→ Exercise aim
Your task is to work out how many lines in the data include the word "einsum". Reply with the number alone.

→ Provided material
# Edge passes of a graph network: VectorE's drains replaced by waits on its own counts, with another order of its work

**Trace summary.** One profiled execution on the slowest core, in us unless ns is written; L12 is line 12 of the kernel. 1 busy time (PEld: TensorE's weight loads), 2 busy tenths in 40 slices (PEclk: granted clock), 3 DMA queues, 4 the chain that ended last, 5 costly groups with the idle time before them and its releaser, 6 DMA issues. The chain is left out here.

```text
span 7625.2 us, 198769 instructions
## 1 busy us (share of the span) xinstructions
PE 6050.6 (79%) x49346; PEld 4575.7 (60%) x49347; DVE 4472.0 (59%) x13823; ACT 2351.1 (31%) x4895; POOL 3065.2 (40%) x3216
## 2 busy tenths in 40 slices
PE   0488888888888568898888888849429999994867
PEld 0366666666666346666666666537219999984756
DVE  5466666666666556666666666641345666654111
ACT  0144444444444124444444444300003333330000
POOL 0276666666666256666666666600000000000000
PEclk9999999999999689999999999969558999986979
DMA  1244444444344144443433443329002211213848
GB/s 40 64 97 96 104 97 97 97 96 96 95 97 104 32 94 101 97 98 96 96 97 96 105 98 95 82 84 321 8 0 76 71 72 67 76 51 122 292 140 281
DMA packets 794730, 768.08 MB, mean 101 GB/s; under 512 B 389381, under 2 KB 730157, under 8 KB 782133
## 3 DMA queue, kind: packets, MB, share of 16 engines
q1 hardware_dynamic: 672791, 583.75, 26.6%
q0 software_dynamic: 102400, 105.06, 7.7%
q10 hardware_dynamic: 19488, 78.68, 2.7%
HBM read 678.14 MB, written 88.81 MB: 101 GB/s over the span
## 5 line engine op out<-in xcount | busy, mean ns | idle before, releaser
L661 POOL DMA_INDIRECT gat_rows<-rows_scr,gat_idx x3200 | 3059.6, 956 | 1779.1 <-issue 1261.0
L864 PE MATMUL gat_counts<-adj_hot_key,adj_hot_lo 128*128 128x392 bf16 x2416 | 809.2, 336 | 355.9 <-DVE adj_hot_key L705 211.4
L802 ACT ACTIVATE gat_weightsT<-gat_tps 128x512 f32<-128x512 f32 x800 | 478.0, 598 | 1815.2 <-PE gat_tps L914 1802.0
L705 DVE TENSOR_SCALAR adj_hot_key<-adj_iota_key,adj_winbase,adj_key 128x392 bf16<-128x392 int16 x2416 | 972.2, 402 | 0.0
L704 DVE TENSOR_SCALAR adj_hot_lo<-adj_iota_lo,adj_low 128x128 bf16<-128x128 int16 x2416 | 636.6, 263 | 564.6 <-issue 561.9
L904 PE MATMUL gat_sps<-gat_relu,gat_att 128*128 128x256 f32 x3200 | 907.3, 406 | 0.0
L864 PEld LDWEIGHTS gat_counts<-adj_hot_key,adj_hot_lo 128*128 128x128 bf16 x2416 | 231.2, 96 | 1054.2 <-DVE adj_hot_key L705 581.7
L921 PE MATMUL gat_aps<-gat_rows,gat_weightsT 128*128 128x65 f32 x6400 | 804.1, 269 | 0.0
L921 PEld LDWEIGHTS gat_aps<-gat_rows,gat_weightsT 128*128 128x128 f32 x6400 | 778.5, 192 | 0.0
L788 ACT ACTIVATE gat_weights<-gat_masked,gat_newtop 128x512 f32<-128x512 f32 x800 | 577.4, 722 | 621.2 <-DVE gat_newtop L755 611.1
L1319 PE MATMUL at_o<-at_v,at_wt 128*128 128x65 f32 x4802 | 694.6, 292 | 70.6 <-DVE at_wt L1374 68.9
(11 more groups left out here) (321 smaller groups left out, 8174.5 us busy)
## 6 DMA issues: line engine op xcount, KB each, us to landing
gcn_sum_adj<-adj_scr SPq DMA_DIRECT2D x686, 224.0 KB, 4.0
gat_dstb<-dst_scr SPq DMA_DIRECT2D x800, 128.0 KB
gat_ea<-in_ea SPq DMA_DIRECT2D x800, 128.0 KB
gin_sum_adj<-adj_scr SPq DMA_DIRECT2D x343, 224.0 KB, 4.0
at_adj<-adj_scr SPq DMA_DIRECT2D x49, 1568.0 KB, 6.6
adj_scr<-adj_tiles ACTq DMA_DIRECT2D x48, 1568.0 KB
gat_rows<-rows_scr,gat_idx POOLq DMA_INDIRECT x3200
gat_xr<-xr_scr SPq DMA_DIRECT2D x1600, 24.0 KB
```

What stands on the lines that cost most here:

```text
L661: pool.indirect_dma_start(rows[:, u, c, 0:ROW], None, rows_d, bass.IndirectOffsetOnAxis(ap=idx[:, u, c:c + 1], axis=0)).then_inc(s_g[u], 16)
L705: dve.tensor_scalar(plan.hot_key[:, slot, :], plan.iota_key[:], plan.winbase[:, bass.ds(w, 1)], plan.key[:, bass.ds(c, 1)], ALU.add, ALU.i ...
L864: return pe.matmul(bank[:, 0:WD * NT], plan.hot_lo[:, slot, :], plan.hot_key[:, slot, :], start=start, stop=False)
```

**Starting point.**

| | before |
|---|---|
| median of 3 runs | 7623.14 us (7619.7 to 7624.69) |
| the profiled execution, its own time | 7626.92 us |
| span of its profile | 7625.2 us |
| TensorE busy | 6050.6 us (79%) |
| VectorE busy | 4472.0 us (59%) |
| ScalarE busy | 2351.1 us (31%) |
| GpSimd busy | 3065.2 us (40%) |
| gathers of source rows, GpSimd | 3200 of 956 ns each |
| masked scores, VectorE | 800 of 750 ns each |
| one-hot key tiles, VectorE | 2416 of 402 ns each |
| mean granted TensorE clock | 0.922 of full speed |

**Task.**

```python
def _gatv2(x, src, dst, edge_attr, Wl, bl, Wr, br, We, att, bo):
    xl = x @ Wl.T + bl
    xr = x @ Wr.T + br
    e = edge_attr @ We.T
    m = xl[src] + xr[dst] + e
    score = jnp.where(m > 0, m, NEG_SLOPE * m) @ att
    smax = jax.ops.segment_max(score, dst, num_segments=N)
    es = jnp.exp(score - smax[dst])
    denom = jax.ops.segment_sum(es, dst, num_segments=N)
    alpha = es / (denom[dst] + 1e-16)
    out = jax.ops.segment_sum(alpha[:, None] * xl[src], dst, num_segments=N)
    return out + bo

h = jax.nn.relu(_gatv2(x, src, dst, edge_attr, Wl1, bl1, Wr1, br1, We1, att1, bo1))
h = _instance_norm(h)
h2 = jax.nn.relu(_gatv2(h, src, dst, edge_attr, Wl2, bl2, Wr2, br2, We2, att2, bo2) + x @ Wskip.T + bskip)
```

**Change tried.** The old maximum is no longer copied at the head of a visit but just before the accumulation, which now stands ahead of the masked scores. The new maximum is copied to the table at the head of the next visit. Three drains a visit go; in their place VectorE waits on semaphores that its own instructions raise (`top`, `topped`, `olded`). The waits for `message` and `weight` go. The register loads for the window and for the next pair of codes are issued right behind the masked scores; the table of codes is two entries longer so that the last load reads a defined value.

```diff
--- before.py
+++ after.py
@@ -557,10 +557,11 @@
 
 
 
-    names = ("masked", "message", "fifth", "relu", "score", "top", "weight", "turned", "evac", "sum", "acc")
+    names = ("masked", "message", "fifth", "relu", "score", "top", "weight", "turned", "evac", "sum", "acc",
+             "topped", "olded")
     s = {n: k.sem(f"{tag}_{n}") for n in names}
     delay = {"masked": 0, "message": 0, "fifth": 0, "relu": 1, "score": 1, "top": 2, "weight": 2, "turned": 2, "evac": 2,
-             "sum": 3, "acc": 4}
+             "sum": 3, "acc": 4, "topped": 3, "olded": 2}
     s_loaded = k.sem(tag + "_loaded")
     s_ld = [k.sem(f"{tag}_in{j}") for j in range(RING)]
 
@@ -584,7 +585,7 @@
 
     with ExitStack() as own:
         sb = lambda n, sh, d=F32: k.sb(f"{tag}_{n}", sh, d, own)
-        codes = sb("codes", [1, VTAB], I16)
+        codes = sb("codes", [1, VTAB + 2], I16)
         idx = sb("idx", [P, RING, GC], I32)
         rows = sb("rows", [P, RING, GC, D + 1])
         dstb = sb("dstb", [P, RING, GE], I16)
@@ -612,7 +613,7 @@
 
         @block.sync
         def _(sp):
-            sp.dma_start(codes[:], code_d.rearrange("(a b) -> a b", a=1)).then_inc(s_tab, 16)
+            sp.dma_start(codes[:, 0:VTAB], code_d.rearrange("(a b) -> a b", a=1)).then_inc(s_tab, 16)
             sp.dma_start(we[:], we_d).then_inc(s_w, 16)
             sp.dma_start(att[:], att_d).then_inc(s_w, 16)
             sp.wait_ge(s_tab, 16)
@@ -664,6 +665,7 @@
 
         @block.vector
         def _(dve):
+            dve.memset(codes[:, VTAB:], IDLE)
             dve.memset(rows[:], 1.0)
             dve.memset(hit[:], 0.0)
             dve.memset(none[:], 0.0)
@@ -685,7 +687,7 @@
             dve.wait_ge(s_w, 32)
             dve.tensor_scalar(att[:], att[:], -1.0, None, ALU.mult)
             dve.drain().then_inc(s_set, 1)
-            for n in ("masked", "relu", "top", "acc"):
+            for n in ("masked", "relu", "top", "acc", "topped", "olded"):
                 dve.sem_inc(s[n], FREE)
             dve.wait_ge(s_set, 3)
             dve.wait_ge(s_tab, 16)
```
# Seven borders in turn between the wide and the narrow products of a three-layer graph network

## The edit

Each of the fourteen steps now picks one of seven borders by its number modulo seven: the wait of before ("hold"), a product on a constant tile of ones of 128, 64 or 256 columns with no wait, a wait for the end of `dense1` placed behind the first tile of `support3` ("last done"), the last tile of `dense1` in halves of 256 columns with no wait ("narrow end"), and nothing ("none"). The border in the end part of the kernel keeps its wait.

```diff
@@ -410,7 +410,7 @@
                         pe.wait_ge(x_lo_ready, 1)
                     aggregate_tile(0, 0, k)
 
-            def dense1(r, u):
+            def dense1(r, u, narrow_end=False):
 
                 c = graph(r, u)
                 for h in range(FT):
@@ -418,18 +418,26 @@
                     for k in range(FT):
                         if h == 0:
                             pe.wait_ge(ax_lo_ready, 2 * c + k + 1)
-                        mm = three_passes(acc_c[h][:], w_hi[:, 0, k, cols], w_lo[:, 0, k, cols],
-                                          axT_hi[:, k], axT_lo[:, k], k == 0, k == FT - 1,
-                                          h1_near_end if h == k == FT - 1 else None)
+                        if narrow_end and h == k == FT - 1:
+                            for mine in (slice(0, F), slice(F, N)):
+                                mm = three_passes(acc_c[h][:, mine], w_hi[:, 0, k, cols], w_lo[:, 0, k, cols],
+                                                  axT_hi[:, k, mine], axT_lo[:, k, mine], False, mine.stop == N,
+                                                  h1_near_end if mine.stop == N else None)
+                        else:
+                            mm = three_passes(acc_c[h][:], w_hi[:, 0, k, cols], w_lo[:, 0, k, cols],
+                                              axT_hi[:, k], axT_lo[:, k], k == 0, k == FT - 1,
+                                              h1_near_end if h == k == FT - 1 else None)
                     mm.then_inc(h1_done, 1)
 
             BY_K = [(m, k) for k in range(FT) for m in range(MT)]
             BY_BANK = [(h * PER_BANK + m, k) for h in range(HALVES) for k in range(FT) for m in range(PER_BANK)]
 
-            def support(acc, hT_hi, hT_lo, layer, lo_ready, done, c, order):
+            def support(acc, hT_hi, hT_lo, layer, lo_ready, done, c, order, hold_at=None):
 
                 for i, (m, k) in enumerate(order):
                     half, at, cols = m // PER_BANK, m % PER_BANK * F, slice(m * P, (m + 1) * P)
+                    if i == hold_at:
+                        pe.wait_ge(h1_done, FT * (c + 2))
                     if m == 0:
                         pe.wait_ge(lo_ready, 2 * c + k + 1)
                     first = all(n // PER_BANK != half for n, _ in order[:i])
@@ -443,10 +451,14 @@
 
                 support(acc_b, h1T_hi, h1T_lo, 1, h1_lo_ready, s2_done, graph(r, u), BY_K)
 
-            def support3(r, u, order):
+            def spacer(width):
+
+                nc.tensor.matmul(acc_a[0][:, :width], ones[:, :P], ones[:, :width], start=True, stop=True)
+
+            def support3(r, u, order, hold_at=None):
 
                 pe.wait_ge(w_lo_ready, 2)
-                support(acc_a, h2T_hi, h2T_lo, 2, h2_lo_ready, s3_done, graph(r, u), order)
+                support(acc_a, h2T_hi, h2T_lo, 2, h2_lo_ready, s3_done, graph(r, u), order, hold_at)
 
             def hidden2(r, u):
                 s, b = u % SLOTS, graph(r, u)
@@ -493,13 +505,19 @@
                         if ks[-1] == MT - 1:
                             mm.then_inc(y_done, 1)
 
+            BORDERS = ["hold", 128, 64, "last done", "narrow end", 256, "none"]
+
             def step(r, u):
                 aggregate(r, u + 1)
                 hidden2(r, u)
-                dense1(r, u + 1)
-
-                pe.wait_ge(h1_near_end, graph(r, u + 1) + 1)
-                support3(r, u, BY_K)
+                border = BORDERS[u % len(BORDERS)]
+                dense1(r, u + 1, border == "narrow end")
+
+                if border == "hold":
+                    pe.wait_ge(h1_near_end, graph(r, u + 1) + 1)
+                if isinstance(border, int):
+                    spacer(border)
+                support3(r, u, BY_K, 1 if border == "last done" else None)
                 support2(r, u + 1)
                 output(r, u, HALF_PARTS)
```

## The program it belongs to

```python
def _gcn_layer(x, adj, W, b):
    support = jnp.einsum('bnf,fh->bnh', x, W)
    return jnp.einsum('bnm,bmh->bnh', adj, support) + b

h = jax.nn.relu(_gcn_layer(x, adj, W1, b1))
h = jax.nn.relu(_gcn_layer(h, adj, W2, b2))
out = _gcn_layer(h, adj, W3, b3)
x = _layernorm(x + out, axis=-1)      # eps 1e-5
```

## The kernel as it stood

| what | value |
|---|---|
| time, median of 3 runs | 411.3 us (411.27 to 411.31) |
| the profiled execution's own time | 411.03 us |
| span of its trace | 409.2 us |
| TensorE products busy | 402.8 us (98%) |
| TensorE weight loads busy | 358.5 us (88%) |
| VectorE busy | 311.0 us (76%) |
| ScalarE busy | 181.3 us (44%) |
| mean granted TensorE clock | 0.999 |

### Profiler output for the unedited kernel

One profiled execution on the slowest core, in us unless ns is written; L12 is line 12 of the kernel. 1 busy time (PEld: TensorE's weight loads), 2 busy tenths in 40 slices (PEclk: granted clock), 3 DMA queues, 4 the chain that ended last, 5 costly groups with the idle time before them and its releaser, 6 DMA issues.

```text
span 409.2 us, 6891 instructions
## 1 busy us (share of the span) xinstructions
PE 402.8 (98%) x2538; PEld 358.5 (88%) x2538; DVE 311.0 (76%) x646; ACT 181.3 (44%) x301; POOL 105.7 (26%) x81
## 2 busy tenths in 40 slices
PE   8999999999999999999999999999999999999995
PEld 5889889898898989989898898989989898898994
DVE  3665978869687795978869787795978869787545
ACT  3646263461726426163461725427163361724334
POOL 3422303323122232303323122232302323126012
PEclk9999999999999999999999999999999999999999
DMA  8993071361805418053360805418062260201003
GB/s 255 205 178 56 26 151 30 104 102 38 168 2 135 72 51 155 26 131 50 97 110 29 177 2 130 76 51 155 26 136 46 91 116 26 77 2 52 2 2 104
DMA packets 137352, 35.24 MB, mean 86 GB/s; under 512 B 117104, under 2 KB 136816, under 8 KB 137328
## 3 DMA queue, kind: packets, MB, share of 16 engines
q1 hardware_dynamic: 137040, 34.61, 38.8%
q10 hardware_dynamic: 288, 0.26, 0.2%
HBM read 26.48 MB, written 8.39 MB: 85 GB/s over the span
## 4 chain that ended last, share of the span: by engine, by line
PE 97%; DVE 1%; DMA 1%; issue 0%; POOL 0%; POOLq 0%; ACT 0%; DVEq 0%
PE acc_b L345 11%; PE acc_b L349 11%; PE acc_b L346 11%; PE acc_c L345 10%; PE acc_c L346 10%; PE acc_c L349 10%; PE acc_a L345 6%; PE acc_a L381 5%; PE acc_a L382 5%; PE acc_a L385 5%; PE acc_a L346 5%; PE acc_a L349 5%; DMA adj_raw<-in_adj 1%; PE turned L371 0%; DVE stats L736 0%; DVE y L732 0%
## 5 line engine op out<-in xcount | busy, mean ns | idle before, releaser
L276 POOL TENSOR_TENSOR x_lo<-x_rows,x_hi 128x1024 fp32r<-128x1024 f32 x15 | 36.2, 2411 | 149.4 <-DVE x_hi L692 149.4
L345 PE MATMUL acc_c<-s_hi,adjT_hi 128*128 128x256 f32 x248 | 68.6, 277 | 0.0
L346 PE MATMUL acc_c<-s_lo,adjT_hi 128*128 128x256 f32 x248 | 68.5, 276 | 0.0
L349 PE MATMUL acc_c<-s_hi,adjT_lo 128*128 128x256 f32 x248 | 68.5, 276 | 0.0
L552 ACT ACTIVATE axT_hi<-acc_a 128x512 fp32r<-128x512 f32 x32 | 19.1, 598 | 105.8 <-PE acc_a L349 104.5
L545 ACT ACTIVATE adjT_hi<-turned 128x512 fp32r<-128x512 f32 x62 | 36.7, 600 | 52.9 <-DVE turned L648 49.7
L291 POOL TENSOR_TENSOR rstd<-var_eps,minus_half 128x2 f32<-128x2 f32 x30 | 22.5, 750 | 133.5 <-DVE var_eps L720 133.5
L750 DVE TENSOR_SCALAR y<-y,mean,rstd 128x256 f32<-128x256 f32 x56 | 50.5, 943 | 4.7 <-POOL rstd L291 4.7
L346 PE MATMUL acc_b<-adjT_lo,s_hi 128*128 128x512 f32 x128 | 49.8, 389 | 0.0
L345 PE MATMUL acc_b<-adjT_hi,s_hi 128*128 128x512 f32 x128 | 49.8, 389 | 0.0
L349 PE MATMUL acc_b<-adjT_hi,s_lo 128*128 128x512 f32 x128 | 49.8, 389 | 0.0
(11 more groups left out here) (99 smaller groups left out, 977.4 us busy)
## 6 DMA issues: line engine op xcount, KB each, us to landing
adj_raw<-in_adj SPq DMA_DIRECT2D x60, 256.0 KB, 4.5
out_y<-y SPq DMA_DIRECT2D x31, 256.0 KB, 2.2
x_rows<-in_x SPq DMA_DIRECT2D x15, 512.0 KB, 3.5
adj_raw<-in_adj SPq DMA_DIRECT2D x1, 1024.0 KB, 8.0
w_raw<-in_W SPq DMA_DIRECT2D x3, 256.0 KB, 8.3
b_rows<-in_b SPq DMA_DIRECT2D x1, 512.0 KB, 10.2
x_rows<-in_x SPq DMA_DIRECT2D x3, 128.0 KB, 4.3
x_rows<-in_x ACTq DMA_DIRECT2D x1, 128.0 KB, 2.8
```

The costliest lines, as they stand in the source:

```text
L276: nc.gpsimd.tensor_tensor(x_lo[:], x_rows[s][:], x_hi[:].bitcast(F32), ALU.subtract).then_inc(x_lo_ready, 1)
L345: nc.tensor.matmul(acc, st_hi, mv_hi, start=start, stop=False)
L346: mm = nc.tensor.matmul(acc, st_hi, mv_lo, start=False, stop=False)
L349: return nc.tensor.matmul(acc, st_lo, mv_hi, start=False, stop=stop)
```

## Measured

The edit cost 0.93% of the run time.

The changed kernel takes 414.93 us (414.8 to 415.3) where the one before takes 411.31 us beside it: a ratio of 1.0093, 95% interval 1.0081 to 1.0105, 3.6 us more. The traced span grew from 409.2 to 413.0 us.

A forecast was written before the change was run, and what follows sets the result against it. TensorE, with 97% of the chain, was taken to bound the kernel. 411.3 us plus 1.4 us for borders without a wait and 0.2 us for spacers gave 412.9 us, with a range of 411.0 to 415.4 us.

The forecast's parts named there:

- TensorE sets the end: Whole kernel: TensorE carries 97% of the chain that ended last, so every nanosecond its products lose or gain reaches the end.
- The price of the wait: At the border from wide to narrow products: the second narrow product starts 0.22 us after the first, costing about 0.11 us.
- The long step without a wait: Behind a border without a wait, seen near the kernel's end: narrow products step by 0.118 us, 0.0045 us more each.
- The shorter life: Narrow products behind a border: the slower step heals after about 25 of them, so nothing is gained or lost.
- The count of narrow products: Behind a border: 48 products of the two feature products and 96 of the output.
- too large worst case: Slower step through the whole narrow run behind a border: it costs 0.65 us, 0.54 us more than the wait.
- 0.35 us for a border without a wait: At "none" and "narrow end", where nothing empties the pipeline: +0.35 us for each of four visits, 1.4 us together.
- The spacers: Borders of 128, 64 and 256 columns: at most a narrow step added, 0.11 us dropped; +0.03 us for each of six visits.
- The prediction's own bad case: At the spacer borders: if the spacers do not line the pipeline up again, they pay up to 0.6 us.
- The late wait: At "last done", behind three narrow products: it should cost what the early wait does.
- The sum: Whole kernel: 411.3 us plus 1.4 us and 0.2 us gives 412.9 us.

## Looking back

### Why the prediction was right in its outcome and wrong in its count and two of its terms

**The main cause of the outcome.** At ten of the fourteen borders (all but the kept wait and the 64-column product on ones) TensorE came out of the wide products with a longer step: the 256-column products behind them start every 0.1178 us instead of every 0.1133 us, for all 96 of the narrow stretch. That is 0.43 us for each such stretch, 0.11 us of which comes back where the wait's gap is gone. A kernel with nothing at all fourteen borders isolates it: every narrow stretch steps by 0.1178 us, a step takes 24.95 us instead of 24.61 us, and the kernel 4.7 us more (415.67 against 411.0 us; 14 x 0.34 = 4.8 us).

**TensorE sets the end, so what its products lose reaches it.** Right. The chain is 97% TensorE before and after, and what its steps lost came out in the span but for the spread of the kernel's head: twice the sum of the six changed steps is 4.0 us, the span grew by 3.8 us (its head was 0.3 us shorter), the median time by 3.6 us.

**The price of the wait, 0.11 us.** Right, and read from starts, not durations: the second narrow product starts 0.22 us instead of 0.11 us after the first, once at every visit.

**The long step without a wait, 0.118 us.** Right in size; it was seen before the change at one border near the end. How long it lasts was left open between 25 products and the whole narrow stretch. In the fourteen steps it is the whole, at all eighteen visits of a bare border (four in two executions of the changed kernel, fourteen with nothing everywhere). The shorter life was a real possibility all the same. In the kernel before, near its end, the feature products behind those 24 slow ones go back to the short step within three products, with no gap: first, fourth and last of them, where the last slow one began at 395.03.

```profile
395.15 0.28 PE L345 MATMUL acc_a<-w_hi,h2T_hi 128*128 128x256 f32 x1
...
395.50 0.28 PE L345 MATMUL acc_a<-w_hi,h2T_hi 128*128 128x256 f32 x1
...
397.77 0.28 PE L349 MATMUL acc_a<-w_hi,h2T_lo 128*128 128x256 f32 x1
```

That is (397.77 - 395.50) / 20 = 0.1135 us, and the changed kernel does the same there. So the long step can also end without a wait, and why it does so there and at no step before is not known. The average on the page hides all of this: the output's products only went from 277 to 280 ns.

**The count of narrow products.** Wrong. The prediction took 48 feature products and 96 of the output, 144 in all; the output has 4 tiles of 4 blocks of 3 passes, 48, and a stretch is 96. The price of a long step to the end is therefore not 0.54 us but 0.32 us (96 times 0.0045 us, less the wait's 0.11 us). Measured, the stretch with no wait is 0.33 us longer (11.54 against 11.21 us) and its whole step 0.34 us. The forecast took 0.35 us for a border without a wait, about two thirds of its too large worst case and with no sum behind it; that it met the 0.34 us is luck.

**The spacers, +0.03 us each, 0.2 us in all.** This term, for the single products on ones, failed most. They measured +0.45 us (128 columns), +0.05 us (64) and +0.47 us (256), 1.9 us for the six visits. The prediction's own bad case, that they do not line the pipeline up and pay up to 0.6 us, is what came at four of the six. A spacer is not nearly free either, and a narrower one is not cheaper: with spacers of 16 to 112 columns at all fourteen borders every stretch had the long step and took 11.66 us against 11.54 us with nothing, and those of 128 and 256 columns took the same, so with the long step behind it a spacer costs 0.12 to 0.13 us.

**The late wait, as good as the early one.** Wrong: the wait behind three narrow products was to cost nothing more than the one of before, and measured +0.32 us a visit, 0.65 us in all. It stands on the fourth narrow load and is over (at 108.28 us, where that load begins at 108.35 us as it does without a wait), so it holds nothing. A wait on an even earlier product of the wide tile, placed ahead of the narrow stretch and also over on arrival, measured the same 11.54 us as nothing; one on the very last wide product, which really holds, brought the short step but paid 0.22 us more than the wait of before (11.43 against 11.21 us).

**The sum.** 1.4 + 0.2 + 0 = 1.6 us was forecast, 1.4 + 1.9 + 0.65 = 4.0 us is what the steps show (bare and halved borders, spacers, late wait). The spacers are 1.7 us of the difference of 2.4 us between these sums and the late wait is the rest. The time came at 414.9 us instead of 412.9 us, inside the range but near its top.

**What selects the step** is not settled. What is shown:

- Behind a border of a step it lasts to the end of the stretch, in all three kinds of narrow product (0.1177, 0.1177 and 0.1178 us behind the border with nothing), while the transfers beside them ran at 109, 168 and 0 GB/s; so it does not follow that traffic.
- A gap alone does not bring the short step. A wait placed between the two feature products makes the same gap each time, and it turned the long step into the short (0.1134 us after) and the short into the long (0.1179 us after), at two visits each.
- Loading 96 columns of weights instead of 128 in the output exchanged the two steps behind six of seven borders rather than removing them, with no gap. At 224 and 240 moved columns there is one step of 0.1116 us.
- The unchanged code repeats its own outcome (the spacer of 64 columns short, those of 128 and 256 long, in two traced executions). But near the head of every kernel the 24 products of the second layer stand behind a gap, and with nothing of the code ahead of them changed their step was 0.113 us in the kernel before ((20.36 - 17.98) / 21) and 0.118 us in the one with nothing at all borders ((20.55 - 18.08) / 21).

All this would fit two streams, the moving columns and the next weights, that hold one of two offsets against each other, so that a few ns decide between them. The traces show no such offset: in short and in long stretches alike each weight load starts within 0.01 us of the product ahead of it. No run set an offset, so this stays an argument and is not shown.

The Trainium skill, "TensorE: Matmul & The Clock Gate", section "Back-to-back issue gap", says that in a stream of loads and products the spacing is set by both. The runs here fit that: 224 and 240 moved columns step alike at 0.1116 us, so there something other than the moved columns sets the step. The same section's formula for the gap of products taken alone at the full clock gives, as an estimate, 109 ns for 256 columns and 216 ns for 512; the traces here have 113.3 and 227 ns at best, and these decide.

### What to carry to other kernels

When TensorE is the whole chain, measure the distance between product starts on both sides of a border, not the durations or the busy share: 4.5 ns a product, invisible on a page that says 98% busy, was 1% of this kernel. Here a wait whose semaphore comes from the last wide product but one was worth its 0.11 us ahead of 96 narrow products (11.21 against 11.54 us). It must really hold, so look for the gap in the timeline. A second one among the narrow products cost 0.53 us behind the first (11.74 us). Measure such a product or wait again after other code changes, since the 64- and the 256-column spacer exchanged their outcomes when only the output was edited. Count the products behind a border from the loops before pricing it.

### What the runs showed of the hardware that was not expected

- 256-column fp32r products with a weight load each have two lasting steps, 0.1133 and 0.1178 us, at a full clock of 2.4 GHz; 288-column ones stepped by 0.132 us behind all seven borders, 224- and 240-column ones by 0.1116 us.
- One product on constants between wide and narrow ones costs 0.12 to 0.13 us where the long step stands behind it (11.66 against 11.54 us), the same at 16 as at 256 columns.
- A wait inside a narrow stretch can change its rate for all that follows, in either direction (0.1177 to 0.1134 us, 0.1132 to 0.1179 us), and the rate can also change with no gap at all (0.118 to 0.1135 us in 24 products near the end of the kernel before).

→ Answer to this problem
2